Mysql – Sharding AWS MySQL data

MySQLsharding

I am working on a SaaS application using AWS MySQL.

The application is for multiple organizations. We use the same database and tables to store multiple org data. We store org_id in most of the tables and use this in select, update and delete queries as where org_id = ? .

DB Model

  • Organization

    org_id
    
  • User

    user_id
    org_id
    
  • client

    client_id
    org_id
    
  • client_contact

    client_id
    phone_number
    phone_type
    
  • project

    project_id
    org_id
    
  • user_project

    project_id
    user_id
    

The data is growing rapidly and we need to shard the data. We have customers from all over the world.

If I use a different sharding id for different table, then a join might happen across the nodes. For example, for user, sharding can be on shard_id and for client, sharding can be on client_id and for project, sharding can be on project_id. Here, the problem would be joining project and user. The user_id and project_id might be on different nodes and join will happen across nodes.

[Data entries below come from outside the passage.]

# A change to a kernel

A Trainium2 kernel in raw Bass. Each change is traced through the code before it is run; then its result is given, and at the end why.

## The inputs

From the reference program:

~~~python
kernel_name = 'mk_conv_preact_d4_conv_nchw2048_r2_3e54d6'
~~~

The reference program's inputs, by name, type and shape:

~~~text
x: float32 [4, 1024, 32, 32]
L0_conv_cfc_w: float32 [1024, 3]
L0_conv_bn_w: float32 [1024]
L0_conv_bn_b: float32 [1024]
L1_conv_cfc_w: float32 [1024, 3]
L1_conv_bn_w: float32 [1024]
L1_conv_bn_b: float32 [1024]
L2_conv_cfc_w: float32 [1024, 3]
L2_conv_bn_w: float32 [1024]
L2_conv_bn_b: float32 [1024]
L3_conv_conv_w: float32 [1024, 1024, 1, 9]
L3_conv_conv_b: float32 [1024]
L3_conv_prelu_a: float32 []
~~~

What is the best approach here? I am thinking of sharding based on org_id as I store org_id in most of the tables.

I see two problems here:

  1. A few child tables don't store org_id as the parent table is storing. Do I need to store the org_id in all the tables?
  2. Some orgs might have more data and load which might lead to a hot spot and more storage on a particular node. Is it possible scale a particular node alone with AWS RDS?

Please suggest the best approach.

Note Each org might have up to 500,000 records in any table with around 10 columns. We could reach more than 5,000 organizations in 6 months. 500,000 multiplied by 5,000 orgs will reach 2.5 billion records.

Best Answer

(Not yet an answer, but some more steps toward understanding the task enough to provide an answer.)

2.5 billion rows will fit on a single machine. (Perhaps 400GB, including ancillary tables.) Have you determined that the activity will exceed a single server's capabilities?

  1. Which table is the biggest? (Please list the 3 largest and their projected sizes. Also, please provide the full SHOW CREATE TABLE for each of them -- We need to consider shrinking their datatypes.)
  2. Which column(s) in that table seem reasonable for sharding?
  3. If you shard on that column, what other tables will also be split up?
  4. Ignoring for the moment, provide the 6 most common SELECTs with JOINs and multi-table Updates/Deletes.
  5. Which tables will be needed for JOINs? Are they small enough to simply maintain copies of them in each shard? How complex will that maintenance be?